Keep only the lines from the top of the listing through the one with "eng.wait_ge(s_c, i + 1)", and reproduce them unaltered.

|---|

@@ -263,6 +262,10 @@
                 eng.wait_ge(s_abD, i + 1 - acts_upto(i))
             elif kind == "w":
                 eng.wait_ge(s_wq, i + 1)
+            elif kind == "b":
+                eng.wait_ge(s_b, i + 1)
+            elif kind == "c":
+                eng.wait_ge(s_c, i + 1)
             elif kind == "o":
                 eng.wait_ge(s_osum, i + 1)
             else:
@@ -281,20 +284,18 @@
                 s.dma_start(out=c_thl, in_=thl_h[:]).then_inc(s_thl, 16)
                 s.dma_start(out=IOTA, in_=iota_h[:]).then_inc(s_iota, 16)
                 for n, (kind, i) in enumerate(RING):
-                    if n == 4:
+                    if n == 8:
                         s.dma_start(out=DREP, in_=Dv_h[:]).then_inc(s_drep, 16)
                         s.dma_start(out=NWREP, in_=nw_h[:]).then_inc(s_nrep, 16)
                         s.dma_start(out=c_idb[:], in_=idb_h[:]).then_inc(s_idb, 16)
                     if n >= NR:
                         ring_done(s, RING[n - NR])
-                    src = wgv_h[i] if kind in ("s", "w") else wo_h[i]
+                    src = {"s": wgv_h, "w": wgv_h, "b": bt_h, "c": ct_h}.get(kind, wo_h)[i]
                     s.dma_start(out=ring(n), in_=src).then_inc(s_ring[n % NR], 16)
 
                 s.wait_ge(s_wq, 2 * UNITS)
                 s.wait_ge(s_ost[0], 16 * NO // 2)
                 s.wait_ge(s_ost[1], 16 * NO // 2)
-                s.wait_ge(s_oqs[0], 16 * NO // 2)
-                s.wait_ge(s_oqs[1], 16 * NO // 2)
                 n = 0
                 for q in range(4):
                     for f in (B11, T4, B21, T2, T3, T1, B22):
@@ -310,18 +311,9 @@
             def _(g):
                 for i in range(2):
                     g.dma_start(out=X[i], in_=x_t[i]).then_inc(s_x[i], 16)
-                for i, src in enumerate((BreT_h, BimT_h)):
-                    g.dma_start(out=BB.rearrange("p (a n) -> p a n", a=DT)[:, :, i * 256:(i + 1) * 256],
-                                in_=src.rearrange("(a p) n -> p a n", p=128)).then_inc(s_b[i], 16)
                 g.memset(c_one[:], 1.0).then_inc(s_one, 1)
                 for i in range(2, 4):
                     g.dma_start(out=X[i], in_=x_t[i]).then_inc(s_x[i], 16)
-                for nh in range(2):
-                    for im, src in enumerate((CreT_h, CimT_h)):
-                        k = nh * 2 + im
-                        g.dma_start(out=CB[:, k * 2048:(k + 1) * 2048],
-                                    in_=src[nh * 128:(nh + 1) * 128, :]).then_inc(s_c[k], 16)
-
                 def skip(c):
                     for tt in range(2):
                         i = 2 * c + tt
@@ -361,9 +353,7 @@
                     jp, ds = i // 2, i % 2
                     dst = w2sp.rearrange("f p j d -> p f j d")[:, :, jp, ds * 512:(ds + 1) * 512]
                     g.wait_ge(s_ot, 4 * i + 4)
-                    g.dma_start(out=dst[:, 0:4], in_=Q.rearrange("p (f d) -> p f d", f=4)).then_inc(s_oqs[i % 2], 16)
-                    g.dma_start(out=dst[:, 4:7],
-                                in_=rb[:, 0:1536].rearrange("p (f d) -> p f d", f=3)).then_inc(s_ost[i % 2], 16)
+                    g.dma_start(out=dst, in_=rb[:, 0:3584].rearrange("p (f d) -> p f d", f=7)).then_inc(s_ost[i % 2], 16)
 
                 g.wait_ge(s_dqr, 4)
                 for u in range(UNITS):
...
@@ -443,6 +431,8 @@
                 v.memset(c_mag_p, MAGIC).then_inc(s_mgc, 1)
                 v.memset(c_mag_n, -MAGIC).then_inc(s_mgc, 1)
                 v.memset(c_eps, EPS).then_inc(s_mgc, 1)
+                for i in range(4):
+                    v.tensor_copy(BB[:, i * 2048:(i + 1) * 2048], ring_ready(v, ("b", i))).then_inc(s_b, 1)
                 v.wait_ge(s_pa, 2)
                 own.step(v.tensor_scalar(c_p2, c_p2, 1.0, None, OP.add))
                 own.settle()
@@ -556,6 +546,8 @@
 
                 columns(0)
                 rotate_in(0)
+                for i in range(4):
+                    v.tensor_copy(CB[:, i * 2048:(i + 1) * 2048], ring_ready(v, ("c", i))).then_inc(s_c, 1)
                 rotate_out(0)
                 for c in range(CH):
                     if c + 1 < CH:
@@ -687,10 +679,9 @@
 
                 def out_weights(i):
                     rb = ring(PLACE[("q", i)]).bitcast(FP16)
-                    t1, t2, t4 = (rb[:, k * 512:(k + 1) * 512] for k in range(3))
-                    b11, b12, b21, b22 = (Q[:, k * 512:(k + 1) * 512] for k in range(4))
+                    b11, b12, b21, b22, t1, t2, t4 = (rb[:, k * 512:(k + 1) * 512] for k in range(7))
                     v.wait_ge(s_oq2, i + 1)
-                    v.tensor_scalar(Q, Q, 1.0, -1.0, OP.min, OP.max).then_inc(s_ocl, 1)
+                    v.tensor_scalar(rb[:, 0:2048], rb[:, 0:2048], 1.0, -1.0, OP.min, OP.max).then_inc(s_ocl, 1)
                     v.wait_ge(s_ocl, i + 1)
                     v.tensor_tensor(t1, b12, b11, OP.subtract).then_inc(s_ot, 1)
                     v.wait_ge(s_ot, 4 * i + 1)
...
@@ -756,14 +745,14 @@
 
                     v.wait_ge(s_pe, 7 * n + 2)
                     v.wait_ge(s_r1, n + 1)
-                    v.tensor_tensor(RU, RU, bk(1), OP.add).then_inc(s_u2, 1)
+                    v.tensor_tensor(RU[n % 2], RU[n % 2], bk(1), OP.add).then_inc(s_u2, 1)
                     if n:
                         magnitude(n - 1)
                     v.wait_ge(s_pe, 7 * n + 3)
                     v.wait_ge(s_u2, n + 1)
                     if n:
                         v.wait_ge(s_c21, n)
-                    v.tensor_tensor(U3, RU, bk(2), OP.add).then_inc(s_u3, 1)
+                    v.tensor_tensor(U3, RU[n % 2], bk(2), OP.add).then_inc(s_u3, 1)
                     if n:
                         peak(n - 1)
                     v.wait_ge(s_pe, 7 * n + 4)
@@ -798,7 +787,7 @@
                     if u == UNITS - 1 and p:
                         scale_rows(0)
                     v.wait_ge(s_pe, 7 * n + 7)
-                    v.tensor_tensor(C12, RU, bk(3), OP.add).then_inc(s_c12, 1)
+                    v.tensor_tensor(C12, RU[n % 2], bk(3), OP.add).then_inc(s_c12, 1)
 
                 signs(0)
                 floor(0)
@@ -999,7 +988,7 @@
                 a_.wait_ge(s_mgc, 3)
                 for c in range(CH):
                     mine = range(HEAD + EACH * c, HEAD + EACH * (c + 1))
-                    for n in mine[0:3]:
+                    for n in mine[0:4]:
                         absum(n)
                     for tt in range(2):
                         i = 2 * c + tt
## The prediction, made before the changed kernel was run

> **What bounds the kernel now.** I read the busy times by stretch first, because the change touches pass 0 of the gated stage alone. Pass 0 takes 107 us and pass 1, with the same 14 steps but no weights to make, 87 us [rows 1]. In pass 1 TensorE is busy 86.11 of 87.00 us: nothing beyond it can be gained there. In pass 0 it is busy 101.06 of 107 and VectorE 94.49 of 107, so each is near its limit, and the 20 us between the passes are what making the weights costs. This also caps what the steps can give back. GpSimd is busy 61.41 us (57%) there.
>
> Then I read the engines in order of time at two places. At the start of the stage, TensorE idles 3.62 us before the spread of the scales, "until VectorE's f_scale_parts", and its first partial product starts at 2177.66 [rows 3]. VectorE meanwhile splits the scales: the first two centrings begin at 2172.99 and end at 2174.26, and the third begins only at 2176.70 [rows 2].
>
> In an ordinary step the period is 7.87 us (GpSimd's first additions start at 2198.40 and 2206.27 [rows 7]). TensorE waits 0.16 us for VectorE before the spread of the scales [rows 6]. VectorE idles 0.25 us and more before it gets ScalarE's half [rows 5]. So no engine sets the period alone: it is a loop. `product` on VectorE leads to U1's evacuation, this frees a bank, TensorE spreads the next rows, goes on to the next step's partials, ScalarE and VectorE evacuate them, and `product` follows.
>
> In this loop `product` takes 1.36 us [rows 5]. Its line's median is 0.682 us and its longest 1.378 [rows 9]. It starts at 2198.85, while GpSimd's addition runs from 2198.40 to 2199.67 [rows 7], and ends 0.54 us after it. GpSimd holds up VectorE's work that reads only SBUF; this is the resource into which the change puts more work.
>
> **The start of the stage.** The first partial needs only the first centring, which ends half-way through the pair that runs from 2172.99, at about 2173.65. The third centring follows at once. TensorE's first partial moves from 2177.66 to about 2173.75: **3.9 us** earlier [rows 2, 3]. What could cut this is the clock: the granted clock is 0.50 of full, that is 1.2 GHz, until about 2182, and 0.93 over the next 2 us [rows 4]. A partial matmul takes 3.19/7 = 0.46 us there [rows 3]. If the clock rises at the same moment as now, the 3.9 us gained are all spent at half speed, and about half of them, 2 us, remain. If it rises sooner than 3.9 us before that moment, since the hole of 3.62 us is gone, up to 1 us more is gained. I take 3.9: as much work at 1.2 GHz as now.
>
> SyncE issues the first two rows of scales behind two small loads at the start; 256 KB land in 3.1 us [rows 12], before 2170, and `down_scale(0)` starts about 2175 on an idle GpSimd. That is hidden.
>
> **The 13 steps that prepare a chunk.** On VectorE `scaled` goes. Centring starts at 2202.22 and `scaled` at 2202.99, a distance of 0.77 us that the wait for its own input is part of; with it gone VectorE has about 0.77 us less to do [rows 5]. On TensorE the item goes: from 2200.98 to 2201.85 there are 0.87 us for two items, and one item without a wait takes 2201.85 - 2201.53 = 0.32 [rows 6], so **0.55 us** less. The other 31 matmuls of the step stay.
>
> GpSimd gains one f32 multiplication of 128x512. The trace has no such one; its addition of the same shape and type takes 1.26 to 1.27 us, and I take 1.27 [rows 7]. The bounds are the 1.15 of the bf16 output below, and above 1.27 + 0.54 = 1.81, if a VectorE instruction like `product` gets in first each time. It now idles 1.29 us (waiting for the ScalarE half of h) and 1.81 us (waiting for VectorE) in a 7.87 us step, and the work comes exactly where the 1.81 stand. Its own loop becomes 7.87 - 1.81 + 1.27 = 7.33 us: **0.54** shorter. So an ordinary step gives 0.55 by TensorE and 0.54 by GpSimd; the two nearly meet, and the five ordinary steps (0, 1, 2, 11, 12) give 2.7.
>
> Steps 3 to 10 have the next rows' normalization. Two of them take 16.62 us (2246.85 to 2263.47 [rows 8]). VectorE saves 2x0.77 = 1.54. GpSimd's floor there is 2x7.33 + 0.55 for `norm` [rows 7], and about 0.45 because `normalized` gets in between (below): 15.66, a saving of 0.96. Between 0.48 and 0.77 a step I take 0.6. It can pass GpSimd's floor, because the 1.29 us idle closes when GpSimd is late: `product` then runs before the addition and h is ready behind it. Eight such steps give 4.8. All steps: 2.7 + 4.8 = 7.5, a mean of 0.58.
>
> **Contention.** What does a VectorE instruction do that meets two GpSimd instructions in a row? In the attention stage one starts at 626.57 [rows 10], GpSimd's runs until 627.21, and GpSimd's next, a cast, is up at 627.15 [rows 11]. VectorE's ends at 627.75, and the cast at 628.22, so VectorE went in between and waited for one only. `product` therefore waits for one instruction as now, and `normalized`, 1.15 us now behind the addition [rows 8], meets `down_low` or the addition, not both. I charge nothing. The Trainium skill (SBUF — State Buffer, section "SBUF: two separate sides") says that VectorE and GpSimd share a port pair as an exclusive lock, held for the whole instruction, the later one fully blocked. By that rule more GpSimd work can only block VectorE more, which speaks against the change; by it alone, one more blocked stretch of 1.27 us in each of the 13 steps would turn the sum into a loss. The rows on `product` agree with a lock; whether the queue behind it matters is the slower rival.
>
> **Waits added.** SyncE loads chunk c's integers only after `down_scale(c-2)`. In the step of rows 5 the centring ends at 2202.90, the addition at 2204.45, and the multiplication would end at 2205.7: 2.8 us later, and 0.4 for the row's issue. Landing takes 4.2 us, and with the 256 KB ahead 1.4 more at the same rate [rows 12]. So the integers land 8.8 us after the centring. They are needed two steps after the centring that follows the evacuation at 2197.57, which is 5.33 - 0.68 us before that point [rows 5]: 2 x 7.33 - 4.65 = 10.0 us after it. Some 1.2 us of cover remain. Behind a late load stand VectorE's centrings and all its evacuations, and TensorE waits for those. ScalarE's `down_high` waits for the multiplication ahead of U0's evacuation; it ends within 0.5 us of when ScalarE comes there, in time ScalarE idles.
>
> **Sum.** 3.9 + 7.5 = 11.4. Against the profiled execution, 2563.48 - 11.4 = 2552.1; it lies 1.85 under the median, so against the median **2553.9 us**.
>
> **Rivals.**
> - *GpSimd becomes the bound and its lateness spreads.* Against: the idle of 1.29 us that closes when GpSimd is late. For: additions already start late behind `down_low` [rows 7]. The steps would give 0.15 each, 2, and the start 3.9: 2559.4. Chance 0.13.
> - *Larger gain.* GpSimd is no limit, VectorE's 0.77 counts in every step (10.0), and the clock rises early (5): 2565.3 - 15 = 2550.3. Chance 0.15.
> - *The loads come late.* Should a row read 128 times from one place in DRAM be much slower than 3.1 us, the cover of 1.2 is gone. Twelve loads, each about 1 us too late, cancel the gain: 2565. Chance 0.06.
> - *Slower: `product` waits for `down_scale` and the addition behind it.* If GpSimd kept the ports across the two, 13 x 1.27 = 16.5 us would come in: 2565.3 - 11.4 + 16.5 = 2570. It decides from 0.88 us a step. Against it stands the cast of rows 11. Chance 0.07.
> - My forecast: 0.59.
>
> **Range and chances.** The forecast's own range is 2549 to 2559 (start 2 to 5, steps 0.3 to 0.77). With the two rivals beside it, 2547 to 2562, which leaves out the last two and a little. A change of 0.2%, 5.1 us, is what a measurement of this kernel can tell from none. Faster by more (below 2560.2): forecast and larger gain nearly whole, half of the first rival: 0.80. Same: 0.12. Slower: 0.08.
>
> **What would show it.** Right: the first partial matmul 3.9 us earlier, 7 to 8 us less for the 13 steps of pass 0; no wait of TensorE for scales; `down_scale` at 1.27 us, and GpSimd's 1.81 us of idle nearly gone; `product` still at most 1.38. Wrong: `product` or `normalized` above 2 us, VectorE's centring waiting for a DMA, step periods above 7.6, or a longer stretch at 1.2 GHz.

|---|

**Result of the exercise:**
@@ -263,6 +262,10 @@
                 eng.wait_ge(s_abD, i + 1 - acts_upto(i))
             elif kind == "w":
                 eng.wait_ge(s_wq, i + 1)
+            elif kind == "b":
+                eng.wait_ge(s_b, i + 1)
+            elif kind == "c":
+                eng.wait_ge(s_c, i + 1)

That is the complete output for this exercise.